Este gesto se incorporó desde primera hora a la liturgia de la Iglesia y a lo largo de los siglos ha conocido distintas expresiones y modalidades. En 1955, la Santa Sede otorgó la facultad, allí donde lo aconsejase un motivo pastoral, de efectuar el lavatorio de los pies a doce hombres, como venía recogido en las rúbricas del Missale Romanun (página 300, número 11) y en el Caeremoniale Episcoporum (números 301 y 229 b). Ahora, el Papa, a través de la Congregación para el Culto Divino, ha querido, en el legítimo ejercicio de su misión apostólica, modificar las rúbricas y mejorar la modalidad de actuación concreta del Lavatorio. Y con la finalidad –no podía ser otra– de que exprese más plenamente el significado del gesto efectuado por Jesús en el Cenáculo, que, con palabras de Francisco, en carta al prefecto del citado dicasterio, es «su entrega hasta el final por la salvación del mundo, su caridad sin límites».

¿Cuál es el significado y el alcance de la modificación? Empezaremos respondiendo que Francisco ha querido elevar a la categoría de derecho lo que ya era un hecho: que el lavatorio de los pies de la misa vespertina del Jueves Santo incluya tanto varones como mujeres. Él mismo, ya en sus años como arzobispo de Buenos Aires y en los tres jueves santos que ha presidido como Papa, lo había hecho, al igual que, en realidad, se hacía en otras parroquias, templos y comunidades. La razón de ello, que no obedece a los dictados de las cuotas y paridades igualitaristas al uso, es un inequívoco y justo reconocimiento al papel de la mujer; y, sobre todo, visibiliza mejor la variedad y la riqueza del entero pueblo santo de Dios  y el alcance del mandato universal del Señor que este gesto evangélico y litúrgico conlleva, que no es otro que el servicio, el amor fraterno y la misión universal.

Al efecto, las nuevas rúbricas prescriben que «los pastores puedan elegir a un grupo de fieles que represente la variedad y la unidad de cada porción del pueblo de Dios». Y añade: «Ese grupo puede estar formado por hombres y mujeres y, convenientemente, por jóvenes y ancianos, sanos y enfermos, clérigos, consagrados y laicos».

Pero es más. Dada la riqueza y la interpelación de lo que el lavatorio de los pies encierra, la Santa Sede recomienda y encarece asimismo a los pastores y responsables de los templos y del culto que se le dé a los elegidos y al resto de los fieles «una explicación adecuada del rito para que participen en él responsable, activa y fructuosamente».

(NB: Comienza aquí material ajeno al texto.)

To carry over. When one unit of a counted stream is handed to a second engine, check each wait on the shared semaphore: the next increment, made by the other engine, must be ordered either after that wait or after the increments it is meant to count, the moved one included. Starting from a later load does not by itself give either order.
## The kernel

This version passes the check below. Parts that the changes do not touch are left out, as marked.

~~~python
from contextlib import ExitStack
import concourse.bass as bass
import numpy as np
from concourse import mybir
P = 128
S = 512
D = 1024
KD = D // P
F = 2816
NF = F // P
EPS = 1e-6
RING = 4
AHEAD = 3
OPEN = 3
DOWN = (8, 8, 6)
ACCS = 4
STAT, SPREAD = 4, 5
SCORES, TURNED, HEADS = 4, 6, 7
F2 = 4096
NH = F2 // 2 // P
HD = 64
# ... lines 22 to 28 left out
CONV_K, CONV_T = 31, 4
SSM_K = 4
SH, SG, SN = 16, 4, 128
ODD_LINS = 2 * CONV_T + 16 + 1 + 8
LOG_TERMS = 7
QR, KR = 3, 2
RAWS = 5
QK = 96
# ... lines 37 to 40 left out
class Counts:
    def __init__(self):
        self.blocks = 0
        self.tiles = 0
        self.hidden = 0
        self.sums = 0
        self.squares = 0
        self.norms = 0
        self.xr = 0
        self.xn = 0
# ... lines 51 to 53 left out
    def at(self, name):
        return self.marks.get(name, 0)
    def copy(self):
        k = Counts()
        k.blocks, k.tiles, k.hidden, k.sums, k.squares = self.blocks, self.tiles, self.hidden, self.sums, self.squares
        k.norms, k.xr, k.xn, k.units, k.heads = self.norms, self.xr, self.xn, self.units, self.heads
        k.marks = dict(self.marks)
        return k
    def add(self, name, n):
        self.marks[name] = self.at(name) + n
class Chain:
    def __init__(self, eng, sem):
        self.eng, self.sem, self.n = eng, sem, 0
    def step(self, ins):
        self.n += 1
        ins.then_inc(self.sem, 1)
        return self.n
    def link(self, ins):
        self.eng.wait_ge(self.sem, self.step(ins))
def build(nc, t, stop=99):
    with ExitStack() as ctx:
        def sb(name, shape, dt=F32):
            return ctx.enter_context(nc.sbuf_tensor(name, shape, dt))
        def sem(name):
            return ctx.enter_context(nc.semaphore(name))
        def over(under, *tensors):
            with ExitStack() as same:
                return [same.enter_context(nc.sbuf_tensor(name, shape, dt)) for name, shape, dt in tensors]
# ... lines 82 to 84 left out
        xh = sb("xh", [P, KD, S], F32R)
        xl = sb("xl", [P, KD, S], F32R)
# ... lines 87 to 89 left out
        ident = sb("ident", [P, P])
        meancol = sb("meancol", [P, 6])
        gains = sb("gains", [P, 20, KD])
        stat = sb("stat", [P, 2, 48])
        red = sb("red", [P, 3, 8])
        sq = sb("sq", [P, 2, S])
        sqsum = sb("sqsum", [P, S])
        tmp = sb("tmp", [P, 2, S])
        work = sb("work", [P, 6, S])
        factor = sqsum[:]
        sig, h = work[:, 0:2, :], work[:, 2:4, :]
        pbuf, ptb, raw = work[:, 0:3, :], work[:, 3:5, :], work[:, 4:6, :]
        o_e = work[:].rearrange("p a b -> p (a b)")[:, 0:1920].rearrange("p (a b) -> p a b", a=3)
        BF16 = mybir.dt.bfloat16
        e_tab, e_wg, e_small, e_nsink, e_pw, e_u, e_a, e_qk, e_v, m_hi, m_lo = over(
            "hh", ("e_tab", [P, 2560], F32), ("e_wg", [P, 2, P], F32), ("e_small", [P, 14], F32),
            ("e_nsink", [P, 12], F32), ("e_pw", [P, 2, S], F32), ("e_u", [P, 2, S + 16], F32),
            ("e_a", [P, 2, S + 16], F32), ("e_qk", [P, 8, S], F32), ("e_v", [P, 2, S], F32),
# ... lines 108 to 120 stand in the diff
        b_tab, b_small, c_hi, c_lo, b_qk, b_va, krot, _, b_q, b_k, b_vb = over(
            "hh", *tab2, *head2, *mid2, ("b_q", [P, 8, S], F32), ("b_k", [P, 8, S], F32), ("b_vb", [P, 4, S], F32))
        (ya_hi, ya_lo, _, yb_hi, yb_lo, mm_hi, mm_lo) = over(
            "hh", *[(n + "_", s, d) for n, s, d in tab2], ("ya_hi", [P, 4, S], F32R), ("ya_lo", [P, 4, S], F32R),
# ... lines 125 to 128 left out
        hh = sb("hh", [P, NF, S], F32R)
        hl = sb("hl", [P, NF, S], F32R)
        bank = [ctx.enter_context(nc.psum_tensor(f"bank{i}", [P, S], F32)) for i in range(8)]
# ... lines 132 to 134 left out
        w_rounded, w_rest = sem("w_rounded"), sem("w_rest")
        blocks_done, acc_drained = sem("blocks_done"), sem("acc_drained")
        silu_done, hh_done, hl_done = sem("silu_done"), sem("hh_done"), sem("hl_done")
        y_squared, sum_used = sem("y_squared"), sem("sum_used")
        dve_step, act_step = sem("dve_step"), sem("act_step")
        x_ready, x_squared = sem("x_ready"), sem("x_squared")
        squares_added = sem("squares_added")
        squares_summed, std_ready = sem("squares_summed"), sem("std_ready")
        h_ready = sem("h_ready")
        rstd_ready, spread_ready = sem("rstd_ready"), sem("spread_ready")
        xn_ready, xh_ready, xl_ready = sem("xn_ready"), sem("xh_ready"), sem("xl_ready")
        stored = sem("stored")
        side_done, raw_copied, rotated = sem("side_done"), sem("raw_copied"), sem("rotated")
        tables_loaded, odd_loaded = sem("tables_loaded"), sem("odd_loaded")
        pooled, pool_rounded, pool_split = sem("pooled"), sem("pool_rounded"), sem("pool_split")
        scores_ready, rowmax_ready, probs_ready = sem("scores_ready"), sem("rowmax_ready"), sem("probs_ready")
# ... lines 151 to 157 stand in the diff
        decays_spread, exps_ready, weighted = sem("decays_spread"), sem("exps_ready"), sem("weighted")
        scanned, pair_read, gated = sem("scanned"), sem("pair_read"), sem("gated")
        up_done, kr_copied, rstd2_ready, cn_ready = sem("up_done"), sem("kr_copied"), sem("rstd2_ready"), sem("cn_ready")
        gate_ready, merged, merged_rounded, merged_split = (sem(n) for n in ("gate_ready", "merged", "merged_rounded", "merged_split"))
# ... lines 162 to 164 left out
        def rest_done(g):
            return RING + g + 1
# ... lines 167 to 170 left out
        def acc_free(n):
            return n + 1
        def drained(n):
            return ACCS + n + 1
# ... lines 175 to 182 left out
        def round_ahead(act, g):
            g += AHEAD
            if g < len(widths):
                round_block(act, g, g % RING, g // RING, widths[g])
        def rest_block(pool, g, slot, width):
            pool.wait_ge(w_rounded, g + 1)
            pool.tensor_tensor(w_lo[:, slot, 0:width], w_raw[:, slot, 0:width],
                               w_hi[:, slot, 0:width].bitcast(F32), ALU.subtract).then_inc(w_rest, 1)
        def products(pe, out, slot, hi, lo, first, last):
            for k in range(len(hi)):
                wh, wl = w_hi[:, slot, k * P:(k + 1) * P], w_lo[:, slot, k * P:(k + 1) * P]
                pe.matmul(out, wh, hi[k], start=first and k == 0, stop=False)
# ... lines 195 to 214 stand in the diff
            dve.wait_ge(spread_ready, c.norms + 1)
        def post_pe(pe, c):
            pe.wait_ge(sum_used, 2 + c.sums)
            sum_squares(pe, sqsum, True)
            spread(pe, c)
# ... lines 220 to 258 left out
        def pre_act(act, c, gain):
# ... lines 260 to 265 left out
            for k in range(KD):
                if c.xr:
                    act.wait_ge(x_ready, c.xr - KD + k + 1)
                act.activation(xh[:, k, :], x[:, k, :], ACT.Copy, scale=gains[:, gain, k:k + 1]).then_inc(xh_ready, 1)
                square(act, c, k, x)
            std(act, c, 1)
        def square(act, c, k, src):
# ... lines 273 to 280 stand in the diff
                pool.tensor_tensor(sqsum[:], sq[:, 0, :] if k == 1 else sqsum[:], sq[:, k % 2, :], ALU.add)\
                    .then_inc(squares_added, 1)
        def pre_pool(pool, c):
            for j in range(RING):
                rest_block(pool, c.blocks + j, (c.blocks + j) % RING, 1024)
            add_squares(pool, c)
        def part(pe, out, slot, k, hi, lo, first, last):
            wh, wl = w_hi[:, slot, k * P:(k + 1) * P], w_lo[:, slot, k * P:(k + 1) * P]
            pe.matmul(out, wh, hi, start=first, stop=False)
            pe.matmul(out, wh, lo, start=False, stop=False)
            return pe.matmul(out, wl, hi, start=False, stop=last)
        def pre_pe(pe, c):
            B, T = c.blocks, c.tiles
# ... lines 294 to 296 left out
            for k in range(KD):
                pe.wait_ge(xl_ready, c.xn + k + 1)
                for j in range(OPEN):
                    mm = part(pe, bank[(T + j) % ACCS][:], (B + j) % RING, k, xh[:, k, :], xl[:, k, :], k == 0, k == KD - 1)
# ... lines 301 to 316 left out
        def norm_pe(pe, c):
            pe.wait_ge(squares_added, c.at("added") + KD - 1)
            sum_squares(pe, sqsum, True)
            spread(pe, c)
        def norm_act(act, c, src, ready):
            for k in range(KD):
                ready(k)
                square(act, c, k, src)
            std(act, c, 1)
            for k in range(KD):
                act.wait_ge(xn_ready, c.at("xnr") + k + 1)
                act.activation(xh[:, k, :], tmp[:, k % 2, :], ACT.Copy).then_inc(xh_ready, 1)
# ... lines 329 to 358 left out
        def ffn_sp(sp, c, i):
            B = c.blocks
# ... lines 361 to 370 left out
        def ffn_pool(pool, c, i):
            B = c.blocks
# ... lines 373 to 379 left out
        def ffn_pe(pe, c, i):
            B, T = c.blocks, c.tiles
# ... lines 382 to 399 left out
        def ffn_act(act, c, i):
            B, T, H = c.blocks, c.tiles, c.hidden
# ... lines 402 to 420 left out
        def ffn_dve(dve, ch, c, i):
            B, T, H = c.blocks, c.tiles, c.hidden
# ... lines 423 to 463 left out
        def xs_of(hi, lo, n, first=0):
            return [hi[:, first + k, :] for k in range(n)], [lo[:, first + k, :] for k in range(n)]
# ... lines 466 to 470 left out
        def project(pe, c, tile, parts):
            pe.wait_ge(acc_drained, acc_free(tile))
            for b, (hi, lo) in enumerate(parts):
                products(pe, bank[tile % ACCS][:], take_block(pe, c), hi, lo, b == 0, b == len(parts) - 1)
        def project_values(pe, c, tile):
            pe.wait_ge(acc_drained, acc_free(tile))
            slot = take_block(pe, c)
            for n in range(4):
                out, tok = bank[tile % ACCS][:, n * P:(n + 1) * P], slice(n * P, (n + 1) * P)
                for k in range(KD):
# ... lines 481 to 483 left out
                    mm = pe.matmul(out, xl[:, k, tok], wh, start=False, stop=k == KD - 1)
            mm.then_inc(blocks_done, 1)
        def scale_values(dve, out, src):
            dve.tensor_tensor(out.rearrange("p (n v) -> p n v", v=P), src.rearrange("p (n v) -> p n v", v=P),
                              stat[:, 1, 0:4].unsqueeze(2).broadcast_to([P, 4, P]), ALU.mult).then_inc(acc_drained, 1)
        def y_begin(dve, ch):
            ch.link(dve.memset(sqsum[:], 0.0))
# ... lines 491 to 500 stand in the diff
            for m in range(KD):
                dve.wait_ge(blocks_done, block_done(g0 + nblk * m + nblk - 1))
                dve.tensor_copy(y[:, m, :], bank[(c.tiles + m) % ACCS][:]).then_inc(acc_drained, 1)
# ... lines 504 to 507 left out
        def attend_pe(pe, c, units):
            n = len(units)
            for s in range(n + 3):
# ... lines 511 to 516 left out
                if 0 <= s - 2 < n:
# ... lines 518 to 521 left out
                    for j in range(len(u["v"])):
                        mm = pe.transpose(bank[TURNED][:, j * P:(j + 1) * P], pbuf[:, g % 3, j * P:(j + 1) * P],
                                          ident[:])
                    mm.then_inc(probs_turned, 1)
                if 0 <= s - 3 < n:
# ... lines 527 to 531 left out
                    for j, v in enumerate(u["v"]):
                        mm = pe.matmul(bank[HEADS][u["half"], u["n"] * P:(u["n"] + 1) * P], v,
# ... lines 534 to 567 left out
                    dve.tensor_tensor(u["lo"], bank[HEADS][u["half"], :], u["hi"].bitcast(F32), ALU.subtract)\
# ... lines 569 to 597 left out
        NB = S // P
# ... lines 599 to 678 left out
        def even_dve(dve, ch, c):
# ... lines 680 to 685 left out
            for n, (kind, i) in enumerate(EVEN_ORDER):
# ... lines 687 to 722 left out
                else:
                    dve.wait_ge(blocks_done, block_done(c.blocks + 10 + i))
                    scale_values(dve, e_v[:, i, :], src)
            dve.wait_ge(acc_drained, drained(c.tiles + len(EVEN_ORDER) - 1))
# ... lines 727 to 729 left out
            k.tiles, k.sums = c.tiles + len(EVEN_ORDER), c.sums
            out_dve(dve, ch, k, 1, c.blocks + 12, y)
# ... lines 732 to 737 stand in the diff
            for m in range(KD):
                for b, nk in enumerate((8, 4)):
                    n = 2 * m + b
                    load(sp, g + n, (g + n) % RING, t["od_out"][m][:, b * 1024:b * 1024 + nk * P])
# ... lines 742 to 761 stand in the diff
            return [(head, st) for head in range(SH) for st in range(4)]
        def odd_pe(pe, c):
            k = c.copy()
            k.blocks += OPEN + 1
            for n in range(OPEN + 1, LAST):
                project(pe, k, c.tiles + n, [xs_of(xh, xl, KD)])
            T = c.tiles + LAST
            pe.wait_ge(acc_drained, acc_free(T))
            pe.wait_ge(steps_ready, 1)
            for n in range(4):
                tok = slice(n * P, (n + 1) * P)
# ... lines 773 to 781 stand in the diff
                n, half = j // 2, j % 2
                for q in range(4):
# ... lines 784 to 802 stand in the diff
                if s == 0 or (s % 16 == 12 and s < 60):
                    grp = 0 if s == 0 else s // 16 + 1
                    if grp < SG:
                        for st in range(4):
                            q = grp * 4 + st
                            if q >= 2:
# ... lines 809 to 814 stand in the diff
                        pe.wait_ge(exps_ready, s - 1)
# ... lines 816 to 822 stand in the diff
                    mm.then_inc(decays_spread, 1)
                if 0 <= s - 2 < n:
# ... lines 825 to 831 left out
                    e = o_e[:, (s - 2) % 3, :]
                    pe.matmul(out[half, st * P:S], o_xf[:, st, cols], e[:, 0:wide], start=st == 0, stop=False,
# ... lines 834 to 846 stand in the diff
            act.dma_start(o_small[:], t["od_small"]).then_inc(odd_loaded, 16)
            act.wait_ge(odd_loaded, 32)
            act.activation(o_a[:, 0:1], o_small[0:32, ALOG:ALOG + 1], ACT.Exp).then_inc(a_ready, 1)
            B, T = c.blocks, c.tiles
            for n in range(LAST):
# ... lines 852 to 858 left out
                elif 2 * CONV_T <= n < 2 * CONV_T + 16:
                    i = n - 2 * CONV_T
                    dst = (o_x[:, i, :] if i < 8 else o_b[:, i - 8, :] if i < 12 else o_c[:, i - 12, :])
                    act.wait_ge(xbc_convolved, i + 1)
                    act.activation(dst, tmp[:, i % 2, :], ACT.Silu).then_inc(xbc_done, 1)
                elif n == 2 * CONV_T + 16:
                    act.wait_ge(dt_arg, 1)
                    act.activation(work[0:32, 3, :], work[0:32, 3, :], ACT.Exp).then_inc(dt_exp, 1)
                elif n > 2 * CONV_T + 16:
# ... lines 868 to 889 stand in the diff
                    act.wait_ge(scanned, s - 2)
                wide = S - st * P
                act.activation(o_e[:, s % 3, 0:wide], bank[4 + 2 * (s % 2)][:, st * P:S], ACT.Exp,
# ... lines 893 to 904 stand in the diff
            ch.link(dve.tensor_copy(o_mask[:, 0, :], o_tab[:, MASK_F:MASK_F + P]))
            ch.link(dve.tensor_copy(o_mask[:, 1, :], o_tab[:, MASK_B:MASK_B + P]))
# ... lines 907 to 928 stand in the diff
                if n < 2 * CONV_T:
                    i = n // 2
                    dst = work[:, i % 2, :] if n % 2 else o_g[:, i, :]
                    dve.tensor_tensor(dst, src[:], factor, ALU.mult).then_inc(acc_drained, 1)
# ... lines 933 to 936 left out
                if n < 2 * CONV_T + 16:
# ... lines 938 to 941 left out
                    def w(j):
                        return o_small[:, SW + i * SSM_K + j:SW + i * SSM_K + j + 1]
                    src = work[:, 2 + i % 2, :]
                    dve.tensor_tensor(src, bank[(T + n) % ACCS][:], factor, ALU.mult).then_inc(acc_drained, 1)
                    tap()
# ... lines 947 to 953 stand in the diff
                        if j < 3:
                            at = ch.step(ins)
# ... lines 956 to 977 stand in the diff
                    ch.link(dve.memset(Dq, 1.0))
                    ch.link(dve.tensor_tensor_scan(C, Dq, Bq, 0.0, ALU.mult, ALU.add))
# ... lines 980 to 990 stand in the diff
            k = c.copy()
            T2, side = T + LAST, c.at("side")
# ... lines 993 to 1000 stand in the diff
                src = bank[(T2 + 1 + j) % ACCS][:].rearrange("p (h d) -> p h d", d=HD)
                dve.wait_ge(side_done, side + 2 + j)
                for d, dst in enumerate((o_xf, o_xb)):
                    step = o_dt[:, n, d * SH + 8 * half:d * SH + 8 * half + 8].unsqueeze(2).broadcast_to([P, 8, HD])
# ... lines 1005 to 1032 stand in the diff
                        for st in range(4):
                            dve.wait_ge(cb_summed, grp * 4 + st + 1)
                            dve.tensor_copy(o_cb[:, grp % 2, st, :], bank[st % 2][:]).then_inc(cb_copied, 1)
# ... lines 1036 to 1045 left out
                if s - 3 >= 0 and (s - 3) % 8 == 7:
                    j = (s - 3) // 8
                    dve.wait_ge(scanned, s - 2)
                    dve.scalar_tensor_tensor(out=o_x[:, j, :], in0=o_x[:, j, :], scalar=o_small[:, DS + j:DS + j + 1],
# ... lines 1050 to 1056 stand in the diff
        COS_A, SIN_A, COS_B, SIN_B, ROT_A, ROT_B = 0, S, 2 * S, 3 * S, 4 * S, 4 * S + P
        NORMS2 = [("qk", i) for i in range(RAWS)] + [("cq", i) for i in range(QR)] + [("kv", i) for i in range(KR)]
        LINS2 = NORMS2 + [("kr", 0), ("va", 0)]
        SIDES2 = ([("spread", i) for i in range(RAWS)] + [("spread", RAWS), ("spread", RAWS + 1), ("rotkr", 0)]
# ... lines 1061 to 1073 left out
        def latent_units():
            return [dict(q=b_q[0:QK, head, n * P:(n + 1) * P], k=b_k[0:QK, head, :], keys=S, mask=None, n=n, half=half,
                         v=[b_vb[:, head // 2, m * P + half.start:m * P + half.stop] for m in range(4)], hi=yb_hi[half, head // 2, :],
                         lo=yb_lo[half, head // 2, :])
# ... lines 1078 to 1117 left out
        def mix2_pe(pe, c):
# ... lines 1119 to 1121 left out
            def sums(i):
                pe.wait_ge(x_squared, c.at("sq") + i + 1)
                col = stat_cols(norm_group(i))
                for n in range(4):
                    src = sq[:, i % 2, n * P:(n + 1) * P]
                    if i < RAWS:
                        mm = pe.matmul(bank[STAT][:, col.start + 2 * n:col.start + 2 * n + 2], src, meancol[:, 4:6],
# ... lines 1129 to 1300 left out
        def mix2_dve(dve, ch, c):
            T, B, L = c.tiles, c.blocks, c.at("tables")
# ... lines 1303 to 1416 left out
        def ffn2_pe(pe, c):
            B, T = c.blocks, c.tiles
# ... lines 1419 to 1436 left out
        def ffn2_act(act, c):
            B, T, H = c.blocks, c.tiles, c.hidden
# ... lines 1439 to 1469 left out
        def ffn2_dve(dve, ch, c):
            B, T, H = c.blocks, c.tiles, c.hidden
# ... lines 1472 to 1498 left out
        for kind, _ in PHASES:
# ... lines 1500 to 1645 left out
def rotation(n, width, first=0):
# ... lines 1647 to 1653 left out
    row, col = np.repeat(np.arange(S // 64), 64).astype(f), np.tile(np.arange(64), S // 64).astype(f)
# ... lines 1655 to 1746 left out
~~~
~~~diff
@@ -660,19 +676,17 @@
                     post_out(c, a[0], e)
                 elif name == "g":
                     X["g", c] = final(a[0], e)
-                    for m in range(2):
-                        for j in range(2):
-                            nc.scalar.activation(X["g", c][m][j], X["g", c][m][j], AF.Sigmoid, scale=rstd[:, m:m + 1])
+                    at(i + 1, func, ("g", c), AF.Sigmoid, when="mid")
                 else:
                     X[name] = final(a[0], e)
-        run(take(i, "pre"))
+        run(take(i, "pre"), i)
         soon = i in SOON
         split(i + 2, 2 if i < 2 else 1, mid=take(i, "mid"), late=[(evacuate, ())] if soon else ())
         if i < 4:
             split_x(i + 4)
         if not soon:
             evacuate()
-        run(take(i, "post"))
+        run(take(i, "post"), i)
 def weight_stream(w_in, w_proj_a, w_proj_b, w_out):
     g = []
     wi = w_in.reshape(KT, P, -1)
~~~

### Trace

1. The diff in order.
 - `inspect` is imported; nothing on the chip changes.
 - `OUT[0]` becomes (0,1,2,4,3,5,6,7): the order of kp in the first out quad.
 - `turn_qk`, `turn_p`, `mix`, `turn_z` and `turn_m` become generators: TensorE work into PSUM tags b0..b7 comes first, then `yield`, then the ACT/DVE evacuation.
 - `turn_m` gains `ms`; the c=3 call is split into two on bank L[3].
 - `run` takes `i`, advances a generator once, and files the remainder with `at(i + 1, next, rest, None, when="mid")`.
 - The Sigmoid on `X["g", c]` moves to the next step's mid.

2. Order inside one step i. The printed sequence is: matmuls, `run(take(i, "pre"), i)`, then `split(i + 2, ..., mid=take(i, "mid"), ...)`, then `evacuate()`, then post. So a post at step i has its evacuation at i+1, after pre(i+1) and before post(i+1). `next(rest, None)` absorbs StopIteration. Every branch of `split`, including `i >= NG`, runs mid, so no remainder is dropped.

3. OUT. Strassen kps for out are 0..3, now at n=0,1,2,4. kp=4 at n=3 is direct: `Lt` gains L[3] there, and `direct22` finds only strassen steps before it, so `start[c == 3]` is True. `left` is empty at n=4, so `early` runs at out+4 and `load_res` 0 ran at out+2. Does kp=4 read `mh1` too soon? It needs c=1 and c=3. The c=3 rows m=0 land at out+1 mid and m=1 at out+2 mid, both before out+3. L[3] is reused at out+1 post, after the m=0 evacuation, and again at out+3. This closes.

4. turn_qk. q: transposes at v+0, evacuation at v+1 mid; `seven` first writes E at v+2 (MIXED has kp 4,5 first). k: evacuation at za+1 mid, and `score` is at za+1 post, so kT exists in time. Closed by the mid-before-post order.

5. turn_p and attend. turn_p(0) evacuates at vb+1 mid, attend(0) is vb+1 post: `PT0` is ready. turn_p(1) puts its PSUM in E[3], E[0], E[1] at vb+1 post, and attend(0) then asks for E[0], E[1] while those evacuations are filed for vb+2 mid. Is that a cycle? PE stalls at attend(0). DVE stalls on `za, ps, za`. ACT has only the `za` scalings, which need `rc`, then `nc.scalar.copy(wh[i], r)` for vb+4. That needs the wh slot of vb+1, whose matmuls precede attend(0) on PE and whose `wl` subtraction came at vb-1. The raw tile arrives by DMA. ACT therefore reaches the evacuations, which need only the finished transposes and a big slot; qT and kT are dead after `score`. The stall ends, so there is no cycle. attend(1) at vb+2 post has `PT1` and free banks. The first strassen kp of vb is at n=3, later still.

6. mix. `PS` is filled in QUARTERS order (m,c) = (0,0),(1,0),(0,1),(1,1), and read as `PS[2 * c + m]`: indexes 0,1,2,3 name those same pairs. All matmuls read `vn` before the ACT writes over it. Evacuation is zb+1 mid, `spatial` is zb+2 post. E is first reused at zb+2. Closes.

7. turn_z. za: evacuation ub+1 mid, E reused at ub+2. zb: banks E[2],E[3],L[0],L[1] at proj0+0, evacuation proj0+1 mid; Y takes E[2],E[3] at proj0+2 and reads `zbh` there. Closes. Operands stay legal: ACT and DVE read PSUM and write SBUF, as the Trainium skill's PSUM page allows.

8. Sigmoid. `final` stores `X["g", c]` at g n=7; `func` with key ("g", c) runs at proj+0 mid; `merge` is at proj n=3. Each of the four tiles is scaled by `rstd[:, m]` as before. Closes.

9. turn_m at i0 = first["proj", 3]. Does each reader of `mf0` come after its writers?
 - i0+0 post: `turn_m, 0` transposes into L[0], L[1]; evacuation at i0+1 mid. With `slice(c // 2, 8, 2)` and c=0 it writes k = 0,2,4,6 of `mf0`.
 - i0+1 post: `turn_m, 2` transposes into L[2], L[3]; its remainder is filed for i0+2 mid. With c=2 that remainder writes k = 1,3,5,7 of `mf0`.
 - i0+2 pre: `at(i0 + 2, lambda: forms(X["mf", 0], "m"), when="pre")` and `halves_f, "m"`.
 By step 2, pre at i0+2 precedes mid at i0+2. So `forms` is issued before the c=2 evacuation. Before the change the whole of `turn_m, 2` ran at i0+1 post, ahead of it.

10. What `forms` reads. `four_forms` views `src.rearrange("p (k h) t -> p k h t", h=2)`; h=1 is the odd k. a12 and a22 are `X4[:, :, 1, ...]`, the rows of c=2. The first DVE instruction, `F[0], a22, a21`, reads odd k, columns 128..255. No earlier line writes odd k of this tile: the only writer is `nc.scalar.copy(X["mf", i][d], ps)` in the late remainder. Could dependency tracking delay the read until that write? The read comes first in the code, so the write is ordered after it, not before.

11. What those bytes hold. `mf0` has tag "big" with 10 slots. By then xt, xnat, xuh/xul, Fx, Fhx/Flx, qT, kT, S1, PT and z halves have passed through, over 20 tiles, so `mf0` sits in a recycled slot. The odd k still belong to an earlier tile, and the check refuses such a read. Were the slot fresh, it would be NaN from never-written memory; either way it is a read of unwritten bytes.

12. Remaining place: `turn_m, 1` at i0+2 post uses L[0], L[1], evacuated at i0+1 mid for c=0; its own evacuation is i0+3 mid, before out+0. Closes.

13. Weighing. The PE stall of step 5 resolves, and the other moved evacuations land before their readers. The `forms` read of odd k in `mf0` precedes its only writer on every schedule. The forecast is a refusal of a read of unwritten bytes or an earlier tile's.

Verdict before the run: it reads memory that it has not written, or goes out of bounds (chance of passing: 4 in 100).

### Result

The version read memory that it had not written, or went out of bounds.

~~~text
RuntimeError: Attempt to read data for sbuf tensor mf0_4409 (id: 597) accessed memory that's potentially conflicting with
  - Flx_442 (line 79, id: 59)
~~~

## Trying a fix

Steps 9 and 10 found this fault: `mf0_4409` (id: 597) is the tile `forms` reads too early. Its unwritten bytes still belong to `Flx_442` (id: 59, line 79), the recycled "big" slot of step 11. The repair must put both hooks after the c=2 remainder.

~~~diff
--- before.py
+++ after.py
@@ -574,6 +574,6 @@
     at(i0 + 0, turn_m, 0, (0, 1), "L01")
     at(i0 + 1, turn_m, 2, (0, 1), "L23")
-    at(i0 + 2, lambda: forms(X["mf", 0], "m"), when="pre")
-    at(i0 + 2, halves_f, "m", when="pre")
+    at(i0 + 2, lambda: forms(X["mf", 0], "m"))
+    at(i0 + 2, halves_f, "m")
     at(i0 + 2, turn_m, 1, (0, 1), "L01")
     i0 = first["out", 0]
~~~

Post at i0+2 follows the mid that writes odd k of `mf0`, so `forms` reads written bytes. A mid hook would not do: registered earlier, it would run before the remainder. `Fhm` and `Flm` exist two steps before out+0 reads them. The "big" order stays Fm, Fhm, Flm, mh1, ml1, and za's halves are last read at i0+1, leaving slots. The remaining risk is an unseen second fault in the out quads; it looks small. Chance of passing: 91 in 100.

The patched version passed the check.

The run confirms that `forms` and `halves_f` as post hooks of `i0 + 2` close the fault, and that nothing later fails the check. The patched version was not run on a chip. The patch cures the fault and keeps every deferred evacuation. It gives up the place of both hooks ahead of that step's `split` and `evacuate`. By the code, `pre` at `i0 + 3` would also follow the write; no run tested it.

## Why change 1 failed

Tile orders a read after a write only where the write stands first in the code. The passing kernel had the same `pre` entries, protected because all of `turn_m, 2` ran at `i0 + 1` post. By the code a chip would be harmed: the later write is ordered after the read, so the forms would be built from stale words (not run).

Así, pues, esta modificación auspiciada por Francisco debe entenderse como una aportación  y como una mejor visibilización de la realidad plural de la Iglesia y al papel y a la misión de todos y de todas en ella; una profundización en el significado auténtico de gestos tan excelsos e interperladores como este, para lo cual, además, se ha de intensificar, como queda dicho, la explicación adecuada del rito y evitar, por tanto, cualquier tentación «teatral» al respecto; una ayuda en pro de una mayor y mejor participación en las celebraciones litúrgicas; y una llamada a incrementar el compromiso misionero y caritativo de todo el pueblo fiel.

Reducir esta disposición papal a un mero y cosmético «guiño» a lo política y socialmente correcto es, a nuestro juicio, un error. Como lo es todavía más pensar, temer o desear, que esta modificación abra vías o rendijas al sacerdocio ministerial para las mujeres, tema del que en reiteradas ocasiones Francisco ha hablado con meridiana claridad.

Bienvenida sea una modificación precisa, sensata y oportuna, que incluso, como queda dicho, era ya una realidad. Y, sobre todo, aprovechemos bien sus auténticas potenciales pastorales y catequéticas.